=== WORK INSTRUCTIONS ===
Whenever a line below mentions the word "puts", that line should be copied.

%%

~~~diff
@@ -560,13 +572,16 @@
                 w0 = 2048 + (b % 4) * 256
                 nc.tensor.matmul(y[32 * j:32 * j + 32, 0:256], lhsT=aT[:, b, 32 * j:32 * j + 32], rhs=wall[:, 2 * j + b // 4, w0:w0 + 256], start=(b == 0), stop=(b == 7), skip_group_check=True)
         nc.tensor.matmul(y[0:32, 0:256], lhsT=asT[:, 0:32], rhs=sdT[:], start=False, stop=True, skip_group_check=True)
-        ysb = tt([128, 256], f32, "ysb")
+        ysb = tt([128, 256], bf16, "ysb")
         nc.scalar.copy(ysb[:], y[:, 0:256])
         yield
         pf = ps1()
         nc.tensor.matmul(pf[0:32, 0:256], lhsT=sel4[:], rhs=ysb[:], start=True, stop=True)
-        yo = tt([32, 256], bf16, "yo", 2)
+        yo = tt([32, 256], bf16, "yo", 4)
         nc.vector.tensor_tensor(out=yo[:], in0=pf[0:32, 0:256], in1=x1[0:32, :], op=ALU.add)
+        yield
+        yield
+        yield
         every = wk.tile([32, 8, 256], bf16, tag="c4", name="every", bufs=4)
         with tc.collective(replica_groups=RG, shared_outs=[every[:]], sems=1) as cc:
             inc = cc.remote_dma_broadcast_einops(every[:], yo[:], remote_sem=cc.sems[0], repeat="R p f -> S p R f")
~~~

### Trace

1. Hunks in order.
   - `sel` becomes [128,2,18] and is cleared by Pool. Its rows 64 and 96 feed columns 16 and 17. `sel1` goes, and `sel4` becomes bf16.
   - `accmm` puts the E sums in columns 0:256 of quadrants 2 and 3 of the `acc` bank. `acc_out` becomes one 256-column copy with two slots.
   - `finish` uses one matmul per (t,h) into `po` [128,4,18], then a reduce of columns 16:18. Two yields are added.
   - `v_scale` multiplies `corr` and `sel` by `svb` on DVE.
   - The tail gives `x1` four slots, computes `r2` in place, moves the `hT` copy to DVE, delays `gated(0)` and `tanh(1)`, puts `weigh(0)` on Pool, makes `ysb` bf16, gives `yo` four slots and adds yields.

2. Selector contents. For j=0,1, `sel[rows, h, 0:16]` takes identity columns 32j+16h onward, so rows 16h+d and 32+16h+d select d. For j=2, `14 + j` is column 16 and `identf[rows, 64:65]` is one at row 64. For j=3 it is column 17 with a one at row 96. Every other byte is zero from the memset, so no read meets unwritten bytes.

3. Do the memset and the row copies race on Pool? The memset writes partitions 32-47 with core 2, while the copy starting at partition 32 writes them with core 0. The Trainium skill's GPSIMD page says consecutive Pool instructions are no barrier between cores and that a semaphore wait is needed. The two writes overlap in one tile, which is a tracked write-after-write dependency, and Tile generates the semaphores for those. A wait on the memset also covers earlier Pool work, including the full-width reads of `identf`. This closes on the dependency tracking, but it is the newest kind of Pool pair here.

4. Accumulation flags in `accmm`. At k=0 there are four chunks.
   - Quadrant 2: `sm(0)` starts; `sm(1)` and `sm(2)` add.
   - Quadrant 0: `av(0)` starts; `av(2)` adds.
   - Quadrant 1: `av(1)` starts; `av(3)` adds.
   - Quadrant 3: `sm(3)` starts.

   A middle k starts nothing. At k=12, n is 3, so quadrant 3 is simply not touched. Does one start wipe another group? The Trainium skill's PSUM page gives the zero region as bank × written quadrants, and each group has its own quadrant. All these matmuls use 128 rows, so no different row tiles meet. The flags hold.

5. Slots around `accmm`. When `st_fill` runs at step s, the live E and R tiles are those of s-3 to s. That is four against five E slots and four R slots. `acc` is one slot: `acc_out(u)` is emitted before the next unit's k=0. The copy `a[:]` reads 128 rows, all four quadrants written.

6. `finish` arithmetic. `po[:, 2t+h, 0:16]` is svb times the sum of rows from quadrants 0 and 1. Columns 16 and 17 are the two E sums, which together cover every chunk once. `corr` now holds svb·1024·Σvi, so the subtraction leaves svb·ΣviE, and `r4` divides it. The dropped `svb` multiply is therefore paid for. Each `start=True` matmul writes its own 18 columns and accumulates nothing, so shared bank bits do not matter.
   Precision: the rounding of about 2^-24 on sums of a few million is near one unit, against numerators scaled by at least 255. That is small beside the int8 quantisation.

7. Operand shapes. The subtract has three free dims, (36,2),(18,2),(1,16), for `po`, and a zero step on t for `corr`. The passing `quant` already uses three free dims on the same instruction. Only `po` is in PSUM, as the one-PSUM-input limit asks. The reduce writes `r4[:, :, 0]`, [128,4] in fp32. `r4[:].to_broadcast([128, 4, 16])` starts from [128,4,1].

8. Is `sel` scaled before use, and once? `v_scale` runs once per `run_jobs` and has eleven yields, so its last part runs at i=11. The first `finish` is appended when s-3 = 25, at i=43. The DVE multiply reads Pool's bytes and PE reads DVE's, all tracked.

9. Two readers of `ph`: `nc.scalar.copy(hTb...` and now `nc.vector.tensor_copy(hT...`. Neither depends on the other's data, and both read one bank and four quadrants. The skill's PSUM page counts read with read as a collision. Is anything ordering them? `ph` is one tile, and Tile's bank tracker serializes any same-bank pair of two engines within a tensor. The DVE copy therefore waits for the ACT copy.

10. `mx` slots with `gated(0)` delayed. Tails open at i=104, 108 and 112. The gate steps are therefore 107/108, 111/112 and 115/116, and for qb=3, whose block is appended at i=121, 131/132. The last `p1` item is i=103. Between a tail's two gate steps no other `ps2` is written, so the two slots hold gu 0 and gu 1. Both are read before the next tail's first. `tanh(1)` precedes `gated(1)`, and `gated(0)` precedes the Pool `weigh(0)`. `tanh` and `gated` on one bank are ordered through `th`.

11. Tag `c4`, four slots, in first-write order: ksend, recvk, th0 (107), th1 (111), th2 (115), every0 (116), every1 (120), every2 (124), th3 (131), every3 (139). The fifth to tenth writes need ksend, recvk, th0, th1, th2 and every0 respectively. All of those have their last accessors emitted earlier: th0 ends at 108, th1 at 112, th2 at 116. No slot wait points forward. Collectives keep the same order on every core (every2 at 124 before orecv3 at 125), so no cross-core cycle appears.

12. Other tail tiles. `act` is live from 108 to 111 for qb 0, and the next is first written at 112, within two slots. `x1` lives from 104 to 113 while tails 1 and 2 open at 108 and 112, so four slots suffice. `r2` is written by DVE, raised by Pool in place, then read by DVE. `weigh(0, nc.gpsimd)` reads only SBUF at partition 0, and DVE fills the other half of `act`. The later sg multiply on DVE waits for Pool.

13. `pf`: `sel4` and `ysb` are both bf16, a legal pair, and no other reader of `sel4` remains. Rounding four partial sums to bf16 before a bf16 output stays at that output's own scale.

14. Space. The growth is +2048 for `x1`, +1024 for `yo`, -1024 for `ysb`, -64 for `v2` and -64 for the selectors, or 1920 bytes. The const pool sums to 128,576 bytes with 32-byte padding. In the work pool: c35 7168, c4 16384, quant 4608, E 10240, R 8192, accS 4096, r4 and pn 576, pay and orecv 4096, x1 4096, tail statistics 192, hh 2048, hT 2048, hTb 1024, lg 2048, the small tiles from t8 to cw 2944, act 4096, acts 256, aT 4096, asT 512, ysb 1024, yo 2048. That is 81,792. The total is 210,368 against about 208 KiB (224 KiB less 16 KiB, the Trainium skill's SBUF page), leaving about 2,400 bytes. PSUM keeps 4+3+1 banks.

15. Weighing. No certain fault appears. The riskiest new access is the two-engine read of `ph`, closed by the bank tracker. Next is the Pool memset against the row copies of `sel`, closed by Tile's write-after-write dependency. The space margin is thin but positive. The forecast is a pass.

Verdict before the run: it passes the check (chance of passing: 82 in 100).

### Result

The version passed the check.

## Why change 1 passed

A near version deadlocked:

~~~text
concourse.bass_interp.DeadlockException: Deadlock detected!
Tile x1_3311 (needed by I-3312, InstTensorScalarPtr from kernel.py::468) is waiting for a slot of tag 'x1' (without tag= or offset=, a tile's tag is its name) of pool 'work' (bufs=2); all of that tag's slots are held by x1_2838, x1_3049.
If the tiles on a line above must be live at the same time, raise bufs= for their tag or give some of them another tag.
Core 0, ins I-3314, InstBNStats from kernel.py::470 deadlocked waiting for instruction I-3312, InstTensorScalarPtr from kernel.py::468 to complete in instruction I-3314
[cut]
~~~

%%

=== TASK ANSWER ===
   - `accmm` puts the E sums in columns 0:256 of quadrants 2 and 3 of the `acc` bank. `acc_out` becomes one 256-column copy with two slots.
   - The tail gives `x1` four slots, computes `r2` in place, moves the `hT` copy to DVE, delays `gated(0)` and `tanh(1)`, puts `weigh(0)` on Pool, makes `ysb` bf16, gives `yo` four slots and adds yields.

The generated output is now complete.